For now, Mojodex's Background manages 5 processes:

ExtractTodos

  • Route: background/app/routes/extract_todos.py
  • Service: background/app/models/todos/todos_creator.py

This process is launched at the end of a task to extract any next step the user could have mentioned explicitely in the task process and turn those into To-Do items to add to the user's To-Do list. It is triggered by the Scheduler, calling the Backend that collects ended tasks that have not been processed yet and calls the Background to launch the extraction process for each of those tasks.

RescheduleTodo

  • Route: background/app/routes/reschedule_todo.py
  • Service: background/app/models/todos/todos_rescheduler.py

This process is called to reschedule a To-Do item that passed its due date without being deleted or marked as completed. It is triggered by the Scheduler, calling the Backend that collects To-Do items that have passed their due date and calls the Background to launch the rescheduling process for each of those To-Do items.

CreateDocumentFromWebsite

  • Resource: background/app/routes/create_document_from_website.py
  • Service: Uses mojodex_core.website_parser to parse the website, extract its content and turn it into a document.

This process is called to parse a website, extract its content, cut it into chunks, vectorized and load it in database as a document. It is used when user provides a new website as resource. It is useful to launch it in background because the process of validating chunks that are relevant and embedding them can be long.

UpdateDocument

  • Resource: background/app/routes/update_document.py
  • Service: Uses mojodex_core.website_parser if the document is a website, Document.update otherwise.

This process is called to update a document in the database when user provides a new version of a resource. If the document is a website, it will parse the website again, extract its content, cut it into chunks, vectorized and update associated document in database. If the document is not a website but directly a text, it will only update the document in database. Anyway, the process of updating a document requires embedding the new version, which take time and therefore is launched through the Background.

EventsGeneration

  • Resource: background/app/routes/event_generation.py
  • Cortex: background/app/models/events/event_generator.py (abstract class, implementation depends on parameters of request)

This process is called any time the Backend wants to send a notification to the user whether it is a mail, push notification... The Background is responsible for notification content generation and event sending. For now, 1 type of events are generated: - todo_daily_emails: An email to remind the user of his To-Do items for the day. Launched from the Scheduler every day at 8am, the Backend selects the user that opted-in this option and triggers the Background to generate the email content.
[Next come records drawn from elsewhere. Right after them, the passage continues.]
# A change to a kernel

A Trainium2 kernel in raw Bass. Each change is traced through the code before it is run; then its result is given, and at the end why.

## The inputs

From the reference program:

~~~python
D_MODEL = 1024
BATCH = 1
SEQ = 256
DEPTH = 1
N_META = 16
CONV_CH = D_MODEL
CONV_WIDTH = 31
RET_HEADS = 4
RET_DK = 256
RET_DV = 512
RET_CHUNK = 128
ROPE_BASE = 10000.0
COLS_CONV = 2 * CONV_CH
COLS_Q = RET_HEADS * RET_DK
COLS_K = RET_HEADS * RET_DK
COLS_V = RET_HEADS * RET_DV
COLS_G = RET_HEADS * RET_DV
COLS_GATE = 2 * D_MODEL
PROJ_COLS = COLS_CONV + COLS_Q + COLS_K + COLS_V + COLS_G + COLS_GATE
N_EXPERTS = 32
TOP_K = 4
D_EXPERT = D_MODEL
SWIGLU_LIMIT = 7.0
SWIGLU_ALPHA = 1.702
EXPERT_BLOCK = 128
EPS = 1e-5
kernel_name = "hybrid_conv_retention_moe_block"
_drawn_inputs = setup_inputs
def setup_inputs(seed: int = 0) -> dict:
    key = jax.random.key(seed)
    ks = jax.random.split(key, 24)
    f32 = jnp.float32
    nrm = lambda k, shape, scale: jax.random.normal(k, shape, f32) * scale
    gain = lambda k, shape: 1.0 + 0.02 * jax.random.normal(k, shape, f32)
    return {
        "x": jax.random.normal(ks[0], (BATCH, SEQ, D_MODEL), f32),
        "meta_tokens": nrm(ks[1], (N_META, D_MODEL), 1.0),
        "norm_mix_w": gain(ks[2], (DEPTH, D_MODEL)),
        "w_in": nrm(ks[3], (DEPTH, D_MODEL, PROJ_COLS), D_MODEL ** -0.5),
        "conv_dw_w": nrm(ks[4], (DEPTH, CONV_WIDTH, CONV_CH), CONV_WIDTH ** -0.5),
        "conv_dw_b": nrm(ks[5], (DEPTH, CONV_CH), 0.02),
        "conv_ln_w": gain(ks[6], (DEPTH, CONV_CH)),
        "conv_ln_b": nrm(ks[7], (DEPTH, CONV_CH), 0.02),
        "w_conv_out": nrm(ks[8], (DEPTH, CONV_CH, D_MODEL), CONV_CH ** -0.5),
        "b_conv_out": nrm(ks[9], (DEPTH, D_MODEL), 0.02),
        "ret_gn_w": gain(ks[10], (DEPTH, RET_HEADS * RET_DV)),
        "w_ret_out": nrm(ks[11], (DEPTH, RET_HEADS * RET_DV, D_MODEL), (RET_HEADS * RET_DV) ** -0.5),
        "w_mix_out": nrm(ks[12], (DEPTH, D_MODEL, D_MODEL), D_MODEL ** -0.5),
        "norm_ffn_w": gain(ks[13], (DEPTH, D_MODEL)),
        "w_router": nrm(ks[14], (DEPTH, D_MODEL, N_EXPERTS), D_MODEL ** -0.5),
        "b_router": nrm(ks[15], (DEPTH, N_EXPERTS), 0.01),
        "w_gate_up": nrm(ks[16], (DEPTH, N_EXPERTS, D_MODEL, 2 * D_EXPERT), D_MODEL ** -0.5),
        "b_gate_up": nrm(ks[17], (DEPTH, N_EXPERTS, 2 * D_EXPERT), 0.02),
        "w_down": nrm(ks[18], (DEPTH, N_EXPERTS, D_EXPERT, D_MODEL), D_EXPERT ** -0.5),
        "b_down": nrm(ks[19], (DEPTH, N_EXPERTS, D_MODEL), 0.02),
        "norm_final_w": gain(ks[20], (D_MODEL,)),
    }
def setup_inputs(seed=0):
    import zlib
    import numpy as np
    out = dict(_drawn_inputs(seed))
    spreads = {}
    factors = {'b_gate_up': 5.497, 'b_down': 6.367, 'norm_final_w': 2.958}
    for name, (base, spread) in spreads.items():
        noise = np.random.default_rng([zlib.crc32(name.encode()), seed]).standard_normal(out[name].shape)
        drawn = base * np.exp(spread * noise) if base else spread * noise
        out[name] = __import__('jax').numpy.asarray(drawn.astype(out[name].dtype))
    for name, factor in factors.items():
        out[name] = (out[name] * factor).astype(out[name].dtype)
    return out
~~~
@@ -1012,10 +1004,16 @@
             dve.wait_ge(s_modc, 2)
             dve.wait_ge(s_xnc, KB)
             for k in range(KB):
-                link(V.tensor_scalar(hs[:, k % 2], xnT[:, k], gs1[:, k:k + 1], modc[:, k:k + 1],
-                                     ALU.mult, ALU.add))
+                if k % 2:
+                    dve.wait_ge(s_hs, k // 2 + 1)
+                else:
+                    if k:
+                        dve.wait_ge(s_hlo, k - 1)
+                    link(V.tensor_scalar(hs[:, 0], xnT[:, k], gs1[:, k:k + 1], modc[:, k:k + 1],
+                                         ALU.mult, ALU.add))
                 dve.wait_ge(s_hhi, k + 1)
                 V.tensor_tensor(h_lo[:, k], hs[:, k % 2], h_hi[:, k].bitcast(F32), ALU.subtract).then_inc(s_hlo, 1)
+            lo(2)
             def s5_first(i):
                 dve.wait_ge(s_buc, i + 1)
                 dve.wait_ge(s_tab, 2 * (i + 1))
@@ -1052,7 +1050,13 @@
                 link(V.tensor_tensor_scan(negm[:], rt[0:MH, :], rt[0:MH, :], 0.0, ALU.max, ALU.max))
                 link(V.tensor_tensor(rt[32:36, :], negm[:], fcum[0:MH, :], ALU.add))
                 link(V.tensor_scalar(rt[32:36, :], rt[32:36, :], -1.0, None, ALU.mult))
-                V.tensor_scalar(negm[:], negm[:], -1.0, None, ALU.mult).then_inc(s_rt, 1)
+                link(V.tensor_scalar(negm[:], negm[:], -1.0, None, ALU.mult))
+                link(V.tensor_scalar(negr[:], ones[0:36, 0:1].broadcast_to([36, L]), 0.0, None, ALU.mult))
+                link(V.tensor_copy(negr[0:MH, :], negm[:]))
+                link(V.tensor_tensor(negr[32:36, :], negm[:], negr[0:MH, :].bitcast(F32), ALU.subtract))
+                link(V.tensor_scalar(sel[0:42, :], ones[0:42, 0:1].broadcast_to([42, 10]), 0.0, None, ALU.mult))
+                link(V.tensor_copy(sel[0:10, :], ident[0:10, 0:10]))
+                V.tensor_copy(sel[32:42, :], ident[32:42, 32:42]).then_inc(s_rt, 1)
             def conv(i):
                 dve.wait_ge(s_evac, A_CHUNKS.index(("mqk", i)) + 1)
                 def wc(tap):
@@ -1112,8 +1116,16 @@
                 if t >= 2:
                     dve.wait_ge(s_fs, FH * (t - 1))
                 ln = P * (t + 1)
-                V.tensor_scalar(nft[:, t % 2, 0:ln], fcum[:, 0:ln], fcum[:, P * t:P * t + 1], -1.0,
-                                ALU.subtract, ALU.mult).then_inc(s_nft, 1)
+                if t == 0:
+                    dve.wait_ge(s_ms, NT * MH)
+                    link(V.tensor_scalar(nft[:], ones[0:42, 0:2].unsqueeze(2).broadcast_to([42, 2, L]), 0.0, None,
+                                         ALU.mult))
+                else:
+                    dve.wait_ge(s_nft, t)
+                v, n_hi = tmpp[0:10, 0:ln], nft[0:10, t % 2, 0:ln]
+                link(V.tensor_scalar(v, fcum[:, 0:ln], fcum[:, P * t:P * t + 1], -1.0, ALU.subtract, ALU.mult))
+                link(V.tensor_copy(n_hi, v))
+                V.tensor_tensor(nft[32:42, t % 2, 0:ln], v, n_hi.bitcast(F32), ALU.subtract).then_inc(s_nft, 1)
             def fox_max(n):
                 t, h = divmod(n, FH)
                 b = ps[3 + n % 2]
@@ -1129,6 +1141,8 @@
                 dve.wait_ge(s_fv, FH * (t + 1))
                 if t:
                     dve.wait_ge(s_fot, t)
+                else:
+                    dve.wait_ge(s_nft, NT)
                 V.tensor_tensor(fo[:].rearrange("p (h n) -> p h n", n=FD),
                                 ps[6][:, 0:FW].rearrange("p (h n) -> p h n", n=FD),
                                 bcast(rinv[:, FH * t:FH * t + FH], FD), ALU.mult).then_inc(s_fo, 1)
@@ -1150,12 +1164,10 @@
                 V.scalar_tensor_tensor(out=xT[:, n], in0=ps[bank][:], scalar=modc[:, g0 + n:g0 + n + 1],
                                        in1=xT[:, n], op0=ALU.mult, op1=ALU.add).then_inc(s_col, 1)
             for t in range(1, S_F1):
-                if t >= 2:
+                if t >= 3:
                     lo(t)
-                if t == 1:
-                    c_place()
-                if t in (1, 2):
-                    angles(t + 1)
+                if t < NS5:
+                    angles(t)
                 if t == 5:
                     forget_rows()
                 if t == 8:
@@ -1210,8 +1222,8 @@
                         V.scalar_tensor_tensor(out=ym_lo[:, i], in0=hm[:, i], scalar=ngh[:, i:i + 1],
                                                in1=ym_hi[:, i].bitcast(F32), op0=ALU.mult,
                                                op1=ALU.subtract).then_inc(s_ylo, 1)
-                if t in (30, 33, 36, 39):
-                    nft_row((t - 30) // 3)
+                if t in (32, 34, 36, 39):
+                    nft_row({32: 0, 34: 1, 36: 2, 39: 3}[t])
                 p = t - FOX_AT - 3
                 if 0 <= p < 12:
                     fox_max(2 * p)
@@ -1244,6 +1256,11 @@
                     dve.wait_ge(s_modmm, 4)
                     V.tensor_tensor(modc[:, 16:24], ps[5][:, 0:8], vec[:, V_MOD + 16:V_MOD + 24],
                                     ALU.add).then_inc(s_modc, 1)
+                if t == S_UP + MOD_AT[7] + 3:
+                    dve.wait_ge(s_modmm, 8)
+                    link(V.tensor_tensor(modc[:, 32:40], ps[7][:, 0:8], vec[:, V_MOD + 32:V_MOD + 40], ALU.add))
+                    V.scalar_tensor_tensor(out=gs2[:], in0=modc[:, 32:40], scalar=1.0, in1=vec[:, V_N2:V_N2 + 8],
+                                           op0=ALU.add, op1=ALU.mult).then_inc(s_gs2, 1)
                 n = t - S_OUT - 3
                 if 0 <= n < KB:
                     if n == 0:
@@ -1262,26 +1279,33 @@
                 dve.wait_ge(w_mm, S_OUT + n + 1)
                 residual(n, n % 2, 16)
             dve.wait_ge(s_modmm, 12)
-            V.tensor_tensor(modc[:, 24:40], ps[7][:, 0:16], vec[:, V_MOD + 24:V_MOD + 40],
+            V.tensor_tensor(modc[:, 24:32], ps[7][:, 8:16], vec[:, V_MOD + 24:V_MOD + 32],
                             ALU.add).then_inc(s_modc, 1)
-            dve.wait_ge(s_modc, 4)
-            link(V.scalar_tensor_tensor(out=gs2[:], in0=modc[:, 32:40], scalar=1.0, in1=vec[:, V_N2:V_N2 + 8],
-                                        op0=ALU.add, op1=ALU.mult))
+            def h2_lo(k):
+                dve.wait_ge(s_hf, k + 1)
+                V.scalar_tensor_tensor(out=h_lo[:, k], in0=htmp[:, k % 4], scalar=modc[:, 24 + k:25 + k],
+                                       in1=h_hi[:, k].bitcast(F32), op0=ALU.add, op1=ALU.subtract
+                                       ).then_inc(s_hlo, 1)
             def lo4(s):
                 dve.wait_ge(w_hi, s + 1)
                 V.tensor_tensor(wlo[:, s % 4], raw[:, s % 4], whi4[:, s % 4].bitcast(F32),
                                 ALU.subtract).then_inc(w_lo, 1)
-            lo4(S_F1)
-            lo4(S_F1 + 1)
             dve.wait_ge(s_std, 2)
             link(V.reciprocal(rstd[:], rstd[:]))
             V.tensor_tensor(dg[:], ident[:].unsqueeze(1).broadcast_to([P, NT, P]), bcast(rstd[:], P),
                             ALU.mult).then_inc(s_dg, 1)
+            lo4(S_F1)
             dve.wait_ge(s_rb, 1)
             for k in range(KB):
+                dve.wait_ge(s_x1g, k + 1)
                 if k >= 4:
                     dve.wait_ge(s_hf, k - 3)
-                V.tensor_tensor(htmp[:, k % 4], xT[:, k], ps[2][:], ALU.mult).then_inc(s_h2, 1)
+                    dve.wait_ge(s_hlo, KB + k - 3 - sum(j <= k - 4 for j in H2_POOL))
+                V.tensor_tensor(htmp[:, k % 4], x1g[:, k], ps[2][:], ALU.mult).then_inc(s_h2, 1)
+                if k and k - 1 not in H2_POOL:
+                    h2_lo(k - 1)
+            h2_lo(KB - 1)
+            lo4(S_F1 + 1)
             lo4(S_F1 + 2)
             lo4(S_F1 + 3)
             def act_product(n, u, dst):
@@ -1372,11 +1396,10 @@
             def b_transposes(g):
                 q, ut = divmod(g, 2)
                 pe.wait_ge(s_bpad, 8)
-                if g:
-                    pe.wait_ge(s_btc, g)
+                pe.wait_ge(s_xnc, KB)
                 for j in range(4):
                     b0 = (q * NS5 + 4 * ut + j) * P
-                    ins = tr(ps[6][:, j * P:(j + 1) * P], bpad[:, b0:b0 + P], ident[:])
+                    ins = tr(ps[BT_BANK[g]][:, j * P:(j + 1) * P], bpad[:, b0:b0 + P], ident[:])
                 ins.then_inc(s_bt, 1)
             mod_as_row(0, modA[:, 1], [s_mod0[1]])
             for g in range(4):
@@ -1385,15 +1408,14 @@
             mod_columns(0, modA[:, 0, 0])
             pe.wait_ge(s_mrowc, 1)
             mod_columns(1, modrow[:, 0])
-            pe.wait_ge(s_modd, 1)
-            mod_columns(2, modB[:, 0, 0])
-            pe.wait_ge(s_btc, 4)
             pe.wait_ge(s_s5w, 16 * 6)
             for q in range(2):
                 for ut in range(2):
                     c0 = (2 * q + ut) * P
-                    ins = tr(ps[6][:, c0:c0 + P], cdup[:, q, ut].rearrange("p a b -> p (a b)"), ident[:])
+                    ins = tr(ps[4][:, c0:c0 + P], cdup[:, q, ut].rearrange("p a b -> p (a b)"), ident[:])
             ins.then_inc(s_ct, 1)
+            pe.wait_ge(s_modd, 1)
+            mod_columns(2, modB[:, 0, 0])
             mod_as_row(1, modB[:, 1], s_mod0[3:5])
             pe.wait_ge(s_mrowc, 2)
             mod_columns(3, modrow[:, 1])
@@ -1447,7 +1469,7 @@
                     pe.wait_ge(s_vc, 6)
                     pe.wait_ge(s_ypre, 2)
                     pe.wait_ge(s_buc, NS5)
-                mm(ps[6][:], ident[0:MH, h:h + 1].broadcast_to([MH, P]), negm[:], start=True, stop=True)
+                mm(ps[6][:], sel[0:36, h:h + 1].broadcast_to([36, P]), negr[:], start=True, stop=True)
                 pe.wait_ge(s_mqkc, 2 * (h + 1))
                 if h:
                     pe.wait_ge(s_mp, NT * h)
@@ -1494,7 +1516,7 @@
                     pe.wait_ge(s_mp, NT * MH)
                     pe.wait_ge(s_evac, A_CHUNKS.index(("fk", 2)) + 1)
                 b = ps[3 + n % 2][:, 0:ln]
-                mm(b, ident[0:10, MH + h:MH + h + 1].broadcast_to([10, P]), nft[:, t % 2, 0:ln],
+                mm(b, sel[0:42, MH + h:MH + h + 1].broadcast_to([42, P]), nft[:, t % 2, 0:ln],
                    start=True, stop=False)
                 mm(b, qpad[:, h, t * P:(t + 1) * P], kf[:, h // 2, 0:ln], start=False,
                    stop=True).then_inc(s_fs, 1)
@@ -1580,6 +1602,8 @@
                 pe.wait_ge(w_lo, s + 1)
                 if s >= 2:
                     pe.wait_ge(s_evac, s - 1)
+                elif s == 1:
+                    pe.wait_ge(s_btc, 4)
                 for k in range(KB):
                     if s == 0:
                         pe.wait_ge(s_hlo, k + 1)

System 1/System 2 Abstraction

To draw a parallel with the System 1/System 2 abstraction, Mojodex's Background embodies the deliberate nature of System 2 thinking.

It meticulously manages long-running processes and handles batch data tasks with careful attention, akin to System 2's deliberate memory search and complex computations. This component ensures the smooth functioning of Mojodex's operations, providing the necessary depth and thoroughness to complement the swift responsiveness of the Backend.